Cathleen O'Grady
science.org
Originally posted 28 Aug 24
Here is an excerpt:
Creators of LLMs try to teach their models not to make racist stereotypes by training them using multiple rounds of human feedback. The team found that these efforts had been only partly successful: When asked what adjectives applied to Black people, some of the models said Black people were likely to be “loud” and “aggressive,” but those same models also said they were “passionate,” “brilliant,” and “imaginative.” Some models produced exclusively positive, nonstereotypical adjectives.
These findings show that training overt racism out of AI can’t counter the covert racism embedded within linguistic bias, King says, adding: “A lot of people don’t see linguistic prejudice as a form of covert racism … but all of the language models that we examined have this very strong covert racism against speakers of African American English.”
The findings highlight the dangers of using AI in the real world to perform tasks such as screening job candidates, says co-author Valentin Hofmann, a computational linguist at the Allen Institute for AI. The team found that the models associated AAE speakers with jobs such as “cook” and “guard” rather than “architect” or “astronaut.” And when fed details about hypothetical criminal trials and asked to decide whether a defendant was guilty or innocent, the models were more likely to recommend convicting speakers of AAE compared with speakers of Standardized American English.

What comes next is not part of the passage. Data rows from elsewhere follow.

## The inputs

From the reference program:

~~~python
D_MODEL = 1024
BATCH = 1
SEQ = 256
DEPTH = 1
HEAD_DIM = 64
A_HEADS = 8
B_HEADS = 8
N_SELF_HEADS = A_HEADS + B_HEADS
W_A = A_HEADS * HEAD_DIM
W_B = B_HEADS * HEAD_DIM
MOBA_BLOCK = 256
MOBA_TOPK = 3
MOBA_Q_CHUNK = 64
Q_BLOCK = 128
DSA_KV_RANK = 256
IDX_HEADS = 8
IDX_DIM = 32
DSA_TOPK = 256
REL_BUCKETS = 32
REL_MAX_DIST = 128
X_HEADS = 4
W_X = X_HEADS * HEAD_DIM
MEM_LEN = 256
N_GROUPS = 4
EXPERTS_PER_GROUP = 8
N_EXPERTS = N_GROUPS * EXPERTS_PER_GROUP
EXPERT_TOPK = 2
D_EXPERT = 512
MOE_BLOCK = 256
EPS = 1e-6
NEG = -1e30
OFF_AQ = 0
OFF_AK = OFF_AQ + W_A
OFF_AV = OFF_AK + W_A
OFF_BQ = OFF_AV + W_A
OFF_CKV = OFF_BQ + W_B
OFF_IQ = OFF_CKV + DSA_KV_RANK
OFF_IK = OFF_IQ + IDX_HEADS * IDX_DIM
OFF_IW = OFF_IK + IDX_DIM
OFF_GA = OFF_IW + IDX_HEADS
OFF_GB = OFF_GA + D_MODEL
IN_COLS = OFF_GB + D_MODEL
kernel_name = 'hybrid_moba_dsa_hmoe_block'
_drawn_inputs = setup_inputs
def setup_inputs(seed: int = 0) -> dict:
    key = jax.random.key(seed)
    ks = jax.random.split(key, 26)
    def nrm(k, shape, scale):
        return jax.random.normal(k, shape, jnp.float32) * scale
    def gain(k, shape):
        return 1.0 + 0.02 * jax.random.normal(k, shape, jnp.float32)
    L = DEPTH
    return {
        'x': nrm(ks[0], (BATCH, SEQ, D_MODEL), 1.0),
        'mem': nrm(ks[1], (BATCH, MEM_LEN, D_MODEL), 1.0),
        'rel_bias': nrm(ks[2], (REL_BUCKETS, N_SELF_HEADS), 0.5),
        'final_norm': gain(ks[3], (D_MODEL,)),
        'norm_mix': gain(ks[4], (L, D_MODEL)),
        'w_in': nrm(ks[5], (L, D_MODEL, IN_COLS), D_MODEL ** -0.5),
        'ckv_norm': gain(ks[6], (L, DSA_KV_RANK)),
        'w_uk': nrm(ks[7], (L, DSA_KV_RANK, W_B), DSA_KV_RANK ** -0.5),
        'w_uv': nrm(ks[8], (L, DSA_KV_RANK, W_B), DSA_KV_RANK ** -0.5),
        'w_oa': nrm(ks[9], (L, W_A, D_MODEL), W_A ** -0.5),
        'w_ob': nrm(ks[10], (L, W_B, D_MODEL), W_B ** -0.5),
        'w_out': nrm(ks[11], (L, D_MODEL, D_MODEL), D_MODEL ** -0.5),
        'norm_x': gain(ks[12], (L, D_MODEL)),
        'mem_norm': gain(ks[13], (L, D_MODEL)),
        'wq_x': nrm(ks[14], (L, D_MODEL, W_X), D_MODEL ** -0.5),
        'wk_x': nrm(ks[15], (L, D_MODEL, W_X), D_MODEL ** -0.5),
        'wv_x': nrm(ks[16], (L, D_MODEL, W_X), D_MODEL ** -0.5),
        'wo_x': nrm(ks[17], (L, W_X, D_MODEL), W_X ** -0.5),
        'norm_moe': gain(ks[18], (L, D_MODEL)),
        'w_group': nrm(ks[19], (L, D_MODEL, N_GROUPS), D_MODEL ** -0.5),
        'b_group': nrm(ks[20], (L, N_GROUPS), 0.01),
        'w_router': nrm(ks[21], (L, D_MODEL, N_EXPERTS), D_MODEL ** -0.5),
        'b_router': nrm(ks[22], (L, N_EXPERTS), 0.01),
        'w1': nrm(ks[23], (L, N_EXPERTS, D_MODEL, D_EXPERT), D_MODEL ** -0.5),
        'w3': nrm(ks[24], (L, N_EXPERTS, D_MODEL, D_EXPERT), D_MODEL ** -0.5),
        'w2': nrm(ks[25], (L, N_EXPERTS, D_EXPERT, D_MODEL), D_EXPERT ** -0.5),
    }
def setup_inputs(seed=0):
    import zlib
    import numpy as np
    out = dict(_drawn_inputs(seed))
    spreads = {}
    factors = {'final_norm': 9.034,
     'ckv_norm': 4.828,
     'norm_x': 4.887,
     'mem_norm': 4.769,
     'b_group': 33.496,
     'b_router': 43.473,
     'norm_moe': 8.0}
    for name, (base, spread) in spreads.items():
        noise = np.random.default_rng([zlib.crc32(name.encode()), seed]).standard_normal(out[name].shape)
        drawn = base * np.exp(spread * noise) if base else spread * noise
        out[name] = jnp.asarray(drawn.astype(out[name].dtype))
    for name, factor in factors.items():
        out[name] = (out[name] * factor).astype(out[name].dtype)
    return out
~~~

In a follow-up task, the models were more likely to sentence AAE speakers to death than to life imprisonment.
Here are some thoughts:
The article highlights that large language models (LLMs) perpetuate covert racism by associating African American English (AAE) speakers with negative stereotypes and less prestigious jobs, despite efforts to address overt racism. Linguistic prejudice is a subtle yet pervasive form of racism embedded in AI systems, highlighting the need for a more comprehensive approach to mitigate biases. The data used to train AI models contains biases and stereotypes, which are then perpetuated and amplified by the models. Measures to address overt racism may be insufficient, creating a "false sense of security" while embedding more covert stereotypes. As a result, AI models are not yet trustworthy for social decision-making, and their use in high-stakes applications like hiring or law enforcement poses significant risks.